• [Work required]
Retype the listing in full. Change nothing.
=== Data for the task ===
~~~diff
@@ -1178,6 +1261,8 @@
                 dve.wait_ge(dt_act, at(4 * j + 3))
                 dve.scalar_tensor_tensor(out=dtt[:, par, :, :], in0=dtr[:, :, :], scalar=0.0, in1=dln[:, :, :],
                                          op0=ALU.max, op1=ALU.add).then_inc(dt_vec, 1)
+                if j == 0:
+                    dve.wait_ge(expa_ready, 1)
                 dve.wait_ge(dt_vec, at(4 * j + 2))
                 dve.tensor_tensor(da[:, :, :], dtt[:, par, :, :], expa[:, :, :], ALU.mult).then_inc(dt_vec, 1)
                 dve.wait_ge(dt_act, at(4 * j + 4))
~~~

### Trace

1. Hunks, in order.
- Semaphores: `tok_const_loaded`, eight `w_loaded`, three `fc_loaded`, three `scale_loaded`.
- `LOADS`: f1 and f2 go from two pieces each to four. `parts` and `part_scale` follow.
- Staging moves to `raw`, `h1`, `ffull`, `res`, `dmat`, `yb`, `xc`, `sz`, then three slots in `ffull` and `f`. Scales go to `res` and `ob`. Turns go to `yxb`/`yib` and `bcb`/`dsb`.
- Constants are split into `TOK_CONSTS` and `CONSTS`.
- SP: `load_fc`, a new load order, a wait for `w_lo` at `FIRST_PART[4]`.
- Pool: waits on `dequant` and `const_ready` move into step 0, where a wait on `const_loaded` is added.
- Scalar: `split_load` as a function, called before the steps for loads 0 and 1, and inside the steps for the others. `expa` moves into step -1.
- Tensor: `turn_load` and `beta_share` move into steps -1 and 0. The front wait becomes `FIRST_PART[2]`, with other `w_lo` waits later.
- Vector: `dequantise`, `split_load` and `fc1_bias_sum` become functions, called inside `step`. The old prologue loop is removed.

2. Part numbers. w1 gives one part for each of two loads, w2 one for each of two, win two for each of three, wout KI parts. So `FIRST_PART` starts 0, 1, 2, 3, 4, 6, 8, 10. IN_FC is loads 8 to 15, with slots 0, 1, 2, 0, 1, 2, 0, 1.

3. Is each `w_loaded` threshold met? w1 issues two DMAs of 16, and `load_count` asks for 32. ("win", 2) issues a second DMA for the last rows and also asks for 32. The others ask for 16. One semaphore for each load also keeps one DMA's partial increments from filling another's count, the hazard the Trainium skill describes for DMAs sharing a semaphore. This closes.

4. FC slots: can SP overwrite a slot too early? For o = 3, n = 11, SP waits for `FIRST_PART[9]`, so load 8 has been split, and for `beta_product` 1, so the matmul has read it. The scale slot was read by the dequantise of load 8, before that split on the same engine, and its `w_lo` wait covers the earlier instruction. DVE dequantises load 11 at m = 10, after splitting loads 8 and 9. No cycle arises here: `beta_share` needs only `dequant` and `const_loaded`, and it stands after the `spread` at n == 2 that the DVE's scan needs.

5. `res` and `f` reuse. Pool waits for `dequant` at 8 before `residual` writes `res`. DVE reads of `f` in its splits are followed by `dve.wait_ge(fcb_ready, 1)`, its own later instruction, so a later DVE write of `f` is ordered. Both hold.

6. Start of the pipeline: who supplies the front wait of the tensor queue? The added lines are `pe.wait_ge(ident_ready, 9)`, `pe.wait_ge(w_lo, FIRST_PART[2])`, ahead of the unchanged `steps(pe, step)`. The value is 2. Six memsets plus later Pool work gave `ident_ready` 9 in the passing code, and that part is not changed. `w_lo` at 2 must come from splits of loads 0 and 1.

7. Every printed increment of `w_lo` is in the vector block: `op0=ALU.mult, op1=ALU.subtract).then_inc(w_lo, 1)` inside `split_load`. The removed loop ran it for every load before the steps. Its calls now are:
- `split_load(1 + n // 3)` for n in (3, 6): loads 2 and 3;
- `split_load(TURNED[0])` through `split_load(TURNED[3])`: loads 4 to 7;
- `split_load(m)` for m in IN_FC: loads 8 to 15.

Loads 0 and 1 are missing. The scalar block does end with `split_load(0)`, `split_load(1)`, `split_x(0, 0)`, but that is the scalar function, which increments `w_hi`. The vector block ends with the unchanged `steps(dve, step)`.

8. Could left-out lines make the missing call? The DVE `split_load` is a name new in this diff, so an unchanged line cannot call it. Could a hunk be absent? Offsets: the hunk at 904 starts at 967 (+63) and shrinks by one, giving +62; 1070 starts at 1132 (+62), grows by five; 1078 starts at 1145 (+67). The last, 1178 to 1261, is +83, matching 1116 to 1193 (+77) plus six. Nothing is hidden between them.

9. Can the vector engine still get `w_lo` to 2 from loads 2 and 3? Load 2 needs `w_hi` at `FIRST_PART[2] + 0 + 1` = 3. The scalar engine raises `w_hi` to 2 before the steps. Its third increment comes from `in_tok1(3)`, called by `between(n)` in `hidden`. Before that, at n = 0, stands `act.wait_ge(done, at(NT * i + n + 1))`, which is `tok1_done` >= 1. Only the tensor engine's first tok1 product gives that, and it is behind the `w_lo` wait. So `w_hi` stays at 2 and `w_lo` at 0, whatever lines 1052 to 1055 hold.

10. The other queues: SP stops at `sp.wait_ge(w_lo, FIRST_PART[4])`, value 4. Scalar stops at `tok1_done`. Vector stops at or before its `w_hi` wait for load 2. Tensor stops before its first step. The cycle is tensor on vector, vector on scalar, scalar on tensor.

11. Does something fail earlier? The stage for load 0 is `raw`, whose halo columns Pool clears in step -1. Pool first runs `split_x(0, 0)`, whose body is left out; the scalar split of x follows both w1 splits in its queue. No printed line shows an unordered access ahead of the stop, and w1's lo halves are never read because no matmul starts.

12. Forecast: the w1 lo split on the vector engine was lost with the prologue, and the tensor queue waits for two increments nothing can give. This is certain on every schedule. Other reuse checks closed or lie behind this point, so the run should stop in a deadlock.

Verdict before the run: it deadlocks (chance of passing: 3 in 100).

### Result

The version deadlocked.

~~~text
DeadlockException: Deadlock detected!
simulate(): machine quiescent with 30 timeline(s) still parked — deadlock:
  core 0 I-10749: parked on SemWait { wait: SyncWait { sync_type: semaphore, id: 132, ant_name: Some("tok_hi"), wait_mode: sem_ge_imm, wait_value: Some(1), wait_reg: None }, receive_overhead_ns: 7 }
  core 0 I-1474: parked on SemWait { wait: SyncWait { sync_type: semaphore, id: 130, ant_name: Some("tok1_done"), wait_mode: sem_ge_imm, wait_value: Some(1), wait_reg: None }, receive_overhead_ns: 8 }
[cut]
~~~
===
• [Response to the exercise]
~~~diff
@@ -1178,6 +1261,8 @@
                 dve.wait_ge(dt_act, at(4 * j + 3))
                 dve.scalar_tensor_tensor(out=dtt[:, par, :, :], in0=dtr[:, :, :], scalar=0.0, in1=dln[:, :, :],
                                          op0=ALU.max, op1=ALU.add).then_inc(dt_vec, 1)
+                if j == 0:
+                    dve.wait_ge(expa_ready, 1)
                 dve.wait_ge(dt_vec, at(4 * j + 2))
                 dve.tensor_tensor(da[:, :, :], dtt[:, par, :, :], expa[:, :, :], ALU.mult).then_inc(dt_vec, 1)
                 dve.wait_ge(dt_act, at(4 * j + 4))
~~~

### Trace

1. Hunks, in order.
- Semaphores: `tok_const_loaded`, eight `w_loaded`, three `fc_loaded`, three `scale_loaded`.
- `LOADS`: f1 and f2 go from two pieces each to four. `parts` and `part_scale` follow.
- Staging moves to `raw`, `h1`, `ffull`, `res`, `dmat`, `yb`, `xc`, `sz`, then three slots in `ffull` and `f`. Scales go to `res` and `ob`. Turns go to `yxb`/`yib` and `bcb`/`dsb`.
- Constants are split into `TOK_CONSTS` and `CONSTS`.
- SP: `load_fc`, a new load order, a wait for `w_lo` at `FIRST_PART[4]`.
- Pool: waits on `dequant` and `const_ready` move into step 0, where a wait on `const_loaded` is added.
- Scalar: `split_load` as a function, called before the steps for loads 0 and 1, and inside the steps for the others. `expa` moves into step -1.
- Tensor: `turn_load` and `beta_share` move into steps -1 and 0. The front wait becomes `FIRST_PART[2]`, with other `w_lo` waits later.
- Vector: `dequantise`, `split_load` and `fc1_bias_sum` become functions, called inside `step`. The old prologue loop is removed.

2. Part numbers. w1 gives one part for each of two loads, w2 one for each of two, win two for each of three, wout KI parts. So `FIRST_PART` starts 0, 1, 2, 3, 4, 6, 8, 10. IN_FC is loads 8 to 15, with slots 0, 1, 2, 0, 1, 2, 0, 1.

3. Is each `w_loaded` threshold met? w1 issues two DMAs of 16, and `load_count` asks for 32. ("win", 2) issues a second DMA for the last rows and also asks for 32. The others ask for 16. One semaphore for each load also keeps one DMA's partial increments from filling another's count, the hazard the Trainium skill describes for DMAs sharing a semaphore. This closes.

4. FC slots: can SP overwrite a slot too early? For o = 3, n = 11, SP waits for `FIRST_PART[9]`, so load 8 has been split, and for `beta_product` 1, so the matmul has read it. The scale slot was read by the dequantise of load 8, before that split on the same engine, and its `w_lo` wait covers the earlier instruction. DVE dequantises load 11 at m = 10, after splitting loads 8 and 9. No cycle arises here: `beta_share` needs only `dequant` and `const_loaded`, and it stands after the `spread` at n == 2 that the DVE's scan needs.

5. `res` and `f` reuse. Pool waits for `dequant` at 8 before `residual` writes `res`. DVE reads of `f` in its splits are followed by `dve.wait_ge(fcb_ready, 1)`, its own later instruction, so a later DVE write of `f` is ordered. Both hold.

6. Start of the pipeline: who supplies the front wait of the tensor queue? The added lines are `pe.wait_ge(ident_ready, 9)`, `pe.wait_ge(w_lo, FIRST_PART[2])`, ahead of the unchanged `steps(pe, step)`. The value is 2. Six memsets plus later Pool work gave `ident_ready` 9 in the passing code, and that part is not changed. `w_lo` at 2 must come from splits of loads 0 and 1.

7. Every printed increment of `w_lo` is in the vector block: `op0=ALU.mult, op1=ALU.subtract).then_inc(w_lo, 1)` inside `split_load`. The removed loop ran it for every load before the steps. Its calls now are:
- `split_load(1 + n // 3)` for n in (3, 6): loads 2 and 3;
- `split_load(TURNED[0])` through `split_load(TURNED[3])`: loads 4 to 7;
- `split_load(m)` for m in IN_FC: loads 8 to 15.

Loads 0 and 1 are missing. The scalar block does end with `split_load(0)`, `split_load(1)`, `split_x(0, 0)`, but that is the scalar function, which increments `w_hi`. The vector block ends with the unchanged `steps(dve, step)`.

8. Could left-out lines make the missing call? The DVE `split_load` is a name new in this diff, so an unchanged line cannot call it. Could a hunk be absent? Offsets: the hunk at 904 starts at 967 (+63) and shrinks by one, giving +62; 1070 starts at 1132 (+62), grows by five; 1078 starts at 1145 (+67). The last, 1178 to 1261, is +83, matching 1116 to 1193 (+77) plus six. Nothing is hidden between them.

9. Can the vector engine still get `w_lo` to 2 from loads 2 and 3? Load 2 needs `w_hi` at `FIRST_PART[2] + 0 + 1` = 3. The scalar engine raises `w_hi` to 2 before the steps. Its third increment comes from `in_tok1(3)`, called by `between(n)` in `hidden`. Before that, at n = 0, stands `act.wait_ge(done, at(NT * i + n + 1))`, which is `tok1_done` >= 1. Only the tensor engine's first tok1 product gives that, and it is behind the `w_lo` wait. So `w_hi` stays at 2 and `w_lo` at 0, whatever lines 1052 to 1055 hold.

10. The other queues: SP stops at `sp.wait_ge(w_lo, FIRST_PART[4])`, value 4. Scalar stops at `tok1_done`. Vector stops at or before its `w_hi` wait for load 2. Tensor stops before its first step. The cycle is tensor on vector, vector on scalar, scalar on tensor.

11. Does something fail earlier? The stage for load 0 is `raw`, whose halo columns Pool clears in step -1. Pool first runs `split_x(0, 0)`, whose body is left out; the scalar split of x follows both w1 splits in its queue. No printed line shows an unordered access ahead of the stop, and w1's lo halves are never read because no matmul starts.

12. Forecast: the w1 lo split on the vector engine was lost with the prologue, and the tensor queue waits for two increments nothing can give. This is certain on every schedule. Other reuse checks closed or lie behind this point, so the run should stop in a deadlock.

Verdict before the run: it deadlocks (chance of passing: 3 in 100).

### Result

The version deadlocked.

~~~text
DeadlockException: Deadlock detected!
simulate(): machine quiescent with 30 timeline(s) still parked — deadlock:
  core 0 I-10749: parked on SemWait { wait: SyncWait { sync_type: semaphore, id: 132, ant_name: Some("tok_hi"), wait_mode: sem_ge_imm, wait_value: Some(1), wait_reg: None }, receive_overhead_ns: 7 }
  core 0 I-1474: parked on SemWait { wait: SyncWait { sync_type: semaphore, id: 130, ant_name: Some("tok1_done"), wait_mode: sem_ge_imm, wait_value: Some(1), wait_reg: None }, receive_overhead_ns: 8 }
[cut]
~~~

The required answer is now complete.